DATA TO EXAMINE:
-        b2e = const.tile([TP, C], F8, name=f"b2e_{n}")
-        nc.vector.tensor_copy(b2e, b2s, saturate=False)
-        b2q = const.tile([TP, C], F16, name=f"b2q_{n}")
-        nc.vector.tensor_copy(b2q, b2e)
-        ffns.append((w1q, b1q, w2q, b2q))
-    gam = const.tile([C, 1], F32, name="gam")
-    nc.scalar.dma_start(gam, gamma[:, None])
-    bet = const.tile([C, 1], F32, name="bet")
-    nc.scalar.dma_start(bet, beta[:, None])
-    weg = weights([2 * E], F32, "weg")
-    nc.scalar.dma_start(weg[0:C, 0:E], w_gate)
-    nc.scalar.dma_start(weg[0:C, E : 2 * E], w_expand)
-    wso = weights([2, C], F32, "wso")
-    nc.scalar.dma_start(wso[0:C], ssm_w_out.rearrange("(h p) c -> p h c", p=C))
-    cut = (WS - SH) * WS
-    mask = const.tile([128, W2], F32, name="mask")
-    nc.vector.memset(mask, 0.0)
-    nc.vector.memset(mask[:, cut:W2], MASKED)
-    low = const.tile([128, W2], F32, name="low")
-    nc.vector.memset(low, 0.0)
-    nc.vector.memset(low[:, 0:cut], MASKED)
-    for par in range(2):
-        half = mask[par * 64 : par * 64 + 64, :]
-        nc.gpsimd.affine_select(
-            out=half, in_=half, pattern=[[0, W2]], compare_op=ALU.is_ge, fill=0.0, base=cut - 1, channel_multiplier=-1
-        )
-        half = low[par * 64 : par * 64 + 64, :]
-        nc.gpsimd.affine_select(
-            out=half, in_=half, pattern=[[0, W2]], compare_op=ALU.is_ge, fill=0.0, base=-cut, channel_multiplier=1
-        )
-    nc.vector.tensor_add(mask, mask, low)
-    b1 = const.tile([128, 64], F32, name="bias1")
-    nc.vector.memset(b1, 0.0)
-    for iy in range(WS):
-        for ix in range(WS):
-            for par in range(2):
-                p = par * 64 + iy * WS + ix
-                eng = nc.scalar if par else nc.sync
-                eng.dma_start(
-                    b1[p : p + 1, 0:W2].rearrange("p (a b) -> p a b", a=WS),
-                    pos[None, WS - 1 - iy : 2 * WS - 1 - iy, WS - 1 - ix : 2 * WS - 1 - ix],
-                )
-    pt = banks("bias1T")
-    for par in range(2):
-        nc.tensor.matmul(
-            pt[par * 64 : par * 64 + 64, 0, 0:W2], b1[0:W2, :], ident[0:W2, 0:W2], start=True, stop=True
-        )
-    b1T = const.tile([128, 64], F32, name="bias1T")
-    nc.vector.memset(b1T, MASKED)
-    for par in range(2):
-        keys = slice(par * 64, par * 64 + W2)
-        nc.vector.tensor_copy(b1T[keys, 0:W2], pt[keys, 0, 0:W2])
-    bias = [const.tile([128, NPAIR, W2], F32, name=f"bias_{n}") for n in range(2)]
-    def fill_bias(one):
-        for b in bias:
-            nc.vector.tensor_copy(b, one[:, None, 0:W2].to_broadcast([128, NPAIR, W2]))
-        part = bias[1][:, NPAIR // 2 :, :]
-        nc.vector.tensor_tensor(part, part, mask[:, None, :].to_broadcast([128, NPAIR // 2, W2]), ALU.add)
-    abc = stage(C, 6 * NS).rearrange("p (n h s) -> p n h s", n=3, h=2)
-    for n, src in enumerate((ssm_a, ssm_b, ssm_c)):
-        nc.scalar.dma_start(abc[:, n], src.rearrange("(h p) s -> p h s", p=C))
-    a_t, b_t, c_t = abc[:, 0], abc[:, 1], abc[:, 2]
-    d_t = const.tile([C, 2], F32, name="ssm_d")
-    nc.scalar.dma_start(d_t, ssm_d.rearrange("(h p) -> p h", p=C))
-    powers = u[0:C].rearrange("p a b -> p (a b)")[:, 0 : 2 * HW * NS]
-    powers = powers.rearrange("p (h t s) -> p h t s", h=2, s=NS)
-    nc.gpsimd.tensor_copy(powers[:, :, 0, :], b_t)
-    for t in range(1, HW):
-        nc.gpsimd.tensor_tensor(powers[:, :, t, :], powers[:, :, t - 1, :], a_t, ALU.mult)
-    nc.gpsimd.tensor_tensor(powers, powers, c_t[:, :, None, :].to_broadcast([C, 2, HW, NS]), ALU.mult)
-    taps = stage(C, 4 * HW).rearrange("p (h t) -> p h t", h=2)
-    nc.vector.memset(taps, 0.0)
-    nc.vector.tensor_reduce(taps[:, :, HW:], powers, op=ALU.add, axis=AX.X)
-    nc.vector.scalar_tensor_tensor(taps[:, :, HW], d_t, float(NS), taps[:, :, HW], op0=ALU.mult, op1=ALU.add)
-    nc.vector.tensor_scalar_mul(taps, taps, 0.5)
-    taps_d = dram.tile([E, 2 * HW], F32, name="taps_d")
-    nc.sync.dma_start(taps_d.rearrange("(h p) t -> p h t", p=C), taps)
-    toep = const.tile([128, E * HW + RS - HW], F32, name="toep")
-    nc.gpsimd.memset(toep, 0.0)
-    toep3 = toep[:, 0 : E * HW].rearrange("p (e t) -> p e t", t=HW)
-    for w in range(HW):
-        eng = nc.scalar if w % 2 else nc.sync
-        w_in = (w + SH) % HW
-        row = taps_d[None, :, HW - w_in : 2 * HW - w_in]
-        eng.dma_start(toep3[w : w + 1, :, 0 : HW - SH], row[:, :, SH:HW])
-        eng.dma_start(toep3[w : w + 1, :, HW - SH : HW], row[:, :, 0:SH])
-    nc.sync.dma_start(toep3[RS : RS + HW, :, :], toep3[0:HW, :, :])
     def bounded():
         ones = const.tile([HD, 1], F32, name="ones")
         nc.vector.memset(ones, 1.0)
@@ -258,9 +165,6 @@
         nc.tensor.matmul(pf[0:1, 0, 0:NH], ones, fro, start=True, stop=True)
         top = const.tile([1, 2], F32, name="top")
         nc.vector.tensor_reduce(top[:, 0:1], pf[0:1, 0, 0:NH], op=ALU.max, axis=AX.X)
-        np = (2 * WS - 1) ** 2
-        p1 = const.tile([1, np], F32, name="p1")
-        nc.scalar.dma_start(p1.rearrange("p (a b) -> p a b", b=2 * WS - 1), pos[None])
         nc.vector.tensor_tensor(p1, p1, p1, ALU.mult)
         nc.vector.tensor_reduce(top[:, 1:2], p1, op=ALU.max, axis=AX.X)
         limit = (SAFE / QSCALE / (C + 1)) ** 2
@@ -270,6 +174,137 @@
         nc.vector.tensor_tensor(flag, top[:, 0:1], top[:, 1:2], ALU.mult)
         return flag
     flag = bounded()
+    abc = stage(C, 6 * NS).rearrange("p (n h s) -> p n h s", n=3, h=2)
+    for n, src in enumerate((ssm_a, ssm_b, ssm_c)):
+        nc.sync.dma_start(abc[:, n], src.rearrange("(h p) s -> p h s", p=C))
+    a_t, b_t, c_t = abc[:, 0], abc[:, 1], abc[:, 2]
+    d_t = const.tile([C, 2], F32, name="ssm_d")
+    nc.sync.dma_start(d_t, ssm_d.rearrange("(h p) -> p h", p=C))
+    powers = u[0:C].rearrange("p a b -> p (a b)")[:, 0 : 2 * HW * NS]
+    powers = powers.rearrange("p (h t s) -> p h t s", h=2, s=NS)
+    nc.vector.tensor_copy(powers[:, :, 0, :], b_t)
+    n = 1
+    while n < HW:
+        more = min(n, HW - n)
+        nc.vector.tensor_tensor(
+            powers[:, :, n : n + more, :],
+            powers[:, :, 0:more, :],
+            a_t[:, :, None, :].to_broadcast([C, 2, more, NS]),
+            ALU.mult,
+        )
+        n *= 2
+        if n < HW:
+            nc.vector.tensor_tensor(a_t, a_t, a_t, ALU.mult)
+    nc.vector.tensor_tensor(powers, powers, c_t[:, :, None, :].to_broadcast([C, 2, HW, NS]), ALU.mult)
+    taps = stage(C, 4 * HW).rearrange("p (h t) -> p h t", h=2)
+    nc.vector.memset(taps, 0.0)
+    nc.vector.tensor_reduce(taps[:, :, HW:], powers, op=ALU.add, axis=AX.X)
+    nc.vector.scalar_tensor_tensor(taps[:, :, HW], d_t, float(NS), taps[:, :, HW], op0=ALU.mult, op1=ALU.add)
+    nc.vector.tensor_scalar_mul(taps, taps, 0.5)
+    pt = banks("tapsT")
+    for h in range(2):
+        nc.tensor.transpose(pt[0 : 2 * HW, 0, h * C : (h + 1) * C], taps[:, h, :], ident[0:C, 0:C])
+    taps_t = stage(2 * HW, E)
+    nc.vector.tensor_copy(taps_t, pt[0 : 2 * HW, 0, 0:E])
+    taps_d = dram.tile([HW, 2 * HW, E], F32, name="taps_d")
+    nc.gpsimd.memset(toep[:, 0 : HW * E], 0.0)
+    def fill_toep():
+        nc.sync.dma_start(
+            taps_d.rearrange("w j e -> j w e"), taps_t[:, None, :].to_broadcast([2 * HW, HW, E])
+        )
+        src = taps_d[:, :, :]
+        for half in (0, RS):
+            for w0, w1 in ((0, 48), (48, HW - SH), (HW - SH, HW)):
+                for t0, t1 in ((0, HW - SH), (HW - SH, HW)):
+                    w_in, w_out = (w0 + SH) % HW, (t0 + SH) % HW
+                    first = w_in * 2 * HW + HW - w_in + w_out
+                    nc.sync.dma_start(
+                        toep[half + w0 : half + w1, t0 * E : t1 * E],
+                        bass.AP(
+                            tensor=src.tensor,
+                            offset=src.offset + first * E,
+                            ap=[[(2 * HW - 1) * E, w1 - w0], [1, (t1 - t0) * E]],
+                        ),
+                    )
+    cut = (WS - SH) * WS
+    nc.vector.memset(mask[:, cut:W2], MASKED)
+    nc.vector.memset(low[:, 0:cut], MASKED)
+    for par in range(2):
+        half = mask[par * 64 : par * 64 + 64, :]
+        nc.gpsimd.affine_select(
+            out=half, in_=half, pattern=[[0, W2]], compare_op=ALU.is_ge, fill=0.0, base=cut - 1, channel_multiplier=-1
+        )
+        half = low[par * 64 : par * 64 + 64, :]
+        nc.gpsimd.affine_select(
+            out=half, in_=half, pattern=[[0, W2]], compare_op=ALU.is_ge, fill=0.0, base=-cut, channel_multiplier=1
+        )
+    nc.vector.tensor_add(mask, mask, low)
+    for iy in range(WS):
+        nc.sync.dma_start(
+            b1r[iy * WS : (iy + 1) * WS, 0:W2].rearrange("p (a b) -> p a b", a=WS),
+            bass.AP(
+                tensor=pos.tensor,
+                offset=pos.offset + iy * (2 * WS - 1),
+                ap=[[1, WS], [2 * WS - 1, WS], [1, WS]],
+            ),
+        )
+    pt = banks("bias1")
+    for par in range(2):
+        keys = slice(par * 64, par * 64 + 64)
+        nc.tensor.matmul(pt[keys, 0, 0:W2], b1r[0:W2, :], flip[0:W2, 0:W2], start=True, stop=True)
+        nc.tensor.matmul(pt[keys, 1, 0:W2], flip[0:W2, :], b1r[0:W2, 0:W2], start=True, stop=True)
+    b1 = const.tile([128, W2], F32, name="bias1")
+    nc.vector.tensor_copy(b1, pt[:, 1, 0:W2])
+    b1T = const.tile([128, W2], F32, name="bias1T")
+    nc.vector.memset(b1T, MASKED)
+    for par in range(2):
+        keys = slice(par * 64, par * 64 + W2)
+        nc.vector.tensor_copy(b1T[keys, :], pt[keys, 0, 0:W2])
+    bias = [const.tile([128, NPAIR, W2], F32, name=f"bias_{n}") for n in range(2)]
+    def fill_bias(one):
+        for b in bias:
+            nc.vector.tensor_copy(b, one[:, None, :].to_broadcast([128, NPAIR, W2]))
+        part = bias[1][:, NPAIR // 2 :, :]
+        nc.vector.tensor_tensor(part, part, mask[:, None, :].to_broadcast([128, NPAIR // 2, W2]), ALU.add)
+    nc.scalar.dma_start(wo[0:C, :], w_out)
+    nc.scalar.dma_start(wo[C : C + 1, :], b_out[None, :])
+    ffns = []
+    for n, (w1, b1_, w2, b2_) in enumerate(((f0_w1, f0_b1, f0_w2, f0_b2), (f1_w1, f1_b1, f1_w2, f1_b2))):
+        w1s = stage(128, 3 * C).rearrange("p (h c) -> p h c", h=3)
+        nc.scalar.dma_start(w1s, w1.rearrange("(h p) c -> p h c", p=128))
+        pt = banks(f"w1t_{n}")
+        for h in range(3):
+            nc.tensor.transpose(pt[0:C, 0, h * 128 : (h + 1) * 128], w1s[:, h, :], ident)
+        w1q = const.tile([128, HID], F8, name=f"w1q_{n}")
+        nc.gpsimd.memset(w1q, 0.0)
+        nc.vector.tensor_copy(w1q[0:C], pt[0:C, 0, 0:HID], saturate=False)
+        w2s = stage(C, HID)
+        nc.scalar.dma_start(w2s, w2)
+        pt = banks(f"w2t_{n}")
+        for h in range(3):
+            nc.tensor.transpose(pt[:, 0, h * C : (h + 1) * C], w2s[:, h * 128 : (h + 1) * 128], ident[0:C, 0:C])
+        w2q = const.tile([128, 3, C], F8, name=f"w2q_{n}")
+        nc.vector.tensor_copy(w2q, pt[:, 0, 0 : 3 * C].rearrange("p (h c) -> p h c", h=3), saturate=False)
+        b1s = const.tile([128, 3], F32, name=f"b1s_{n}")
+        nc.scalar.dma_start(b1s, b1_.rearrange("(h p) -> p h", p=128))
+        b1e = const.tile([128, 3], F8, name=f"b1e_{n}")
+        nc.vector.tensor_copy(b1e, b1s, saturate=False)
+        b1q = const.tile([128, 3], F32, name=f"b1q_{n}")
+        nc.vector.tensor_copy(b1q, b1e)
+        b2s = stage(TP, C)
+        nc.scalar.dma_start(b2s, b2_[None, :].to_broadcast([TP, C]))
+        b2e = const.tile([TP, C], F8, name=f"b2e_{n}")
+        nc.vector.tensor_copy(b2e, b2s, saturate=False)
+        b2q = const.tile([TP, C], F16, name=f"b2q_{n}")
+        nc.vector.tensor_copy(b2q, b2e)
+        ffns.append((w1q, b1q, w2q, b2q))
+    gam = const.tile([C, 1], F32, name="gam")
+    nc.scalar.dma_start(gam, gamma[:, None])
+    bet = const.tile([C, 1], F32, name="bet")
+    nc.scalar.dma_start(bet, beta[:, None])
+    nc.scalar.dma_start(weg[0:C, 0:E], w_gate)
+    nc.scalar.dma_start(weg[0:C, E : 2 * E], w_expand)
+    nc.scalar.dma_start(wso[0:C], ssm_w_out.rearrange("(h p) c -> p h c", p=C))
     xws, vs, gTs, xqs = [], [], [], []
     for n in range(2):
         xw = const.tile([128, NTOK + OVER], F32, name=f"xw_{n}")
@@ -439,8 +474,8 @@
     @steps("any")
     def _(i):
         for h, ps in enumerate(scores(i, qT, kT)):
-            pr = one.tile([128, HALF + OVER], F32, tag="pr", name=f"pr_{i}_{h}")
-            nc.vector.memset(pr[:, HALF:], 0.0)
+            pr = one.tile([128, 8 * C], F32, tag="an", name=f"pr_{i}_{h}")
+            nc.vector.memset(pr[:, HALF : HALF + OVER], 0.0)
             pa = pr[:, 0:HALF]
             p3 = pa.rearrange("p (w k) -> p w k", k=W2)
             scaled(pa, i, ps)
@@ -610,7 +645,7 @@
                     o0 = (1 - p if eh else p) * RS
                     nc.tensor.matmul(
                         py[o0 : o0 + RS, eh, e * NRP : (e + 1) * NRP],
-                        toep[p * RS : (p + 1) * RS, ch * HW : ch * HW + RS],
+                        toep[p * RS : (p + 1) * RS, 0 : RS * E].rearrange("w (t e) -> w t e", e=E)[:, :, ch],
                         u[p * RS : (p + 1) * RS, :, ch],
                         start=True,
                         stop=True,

INSTRUCTIONS TO FOLLOW: Your job is to return all lines above that hold the word "more".

ANSWER FOR THIS EXERCISE:
+        more = min(n, HW - n)
+            powers[:, :, n : n + more, :],
+            powers[:, :, 0:more, :],
+            a_t[:, :, None, :].to_broadcast([C, 2, more, NS]),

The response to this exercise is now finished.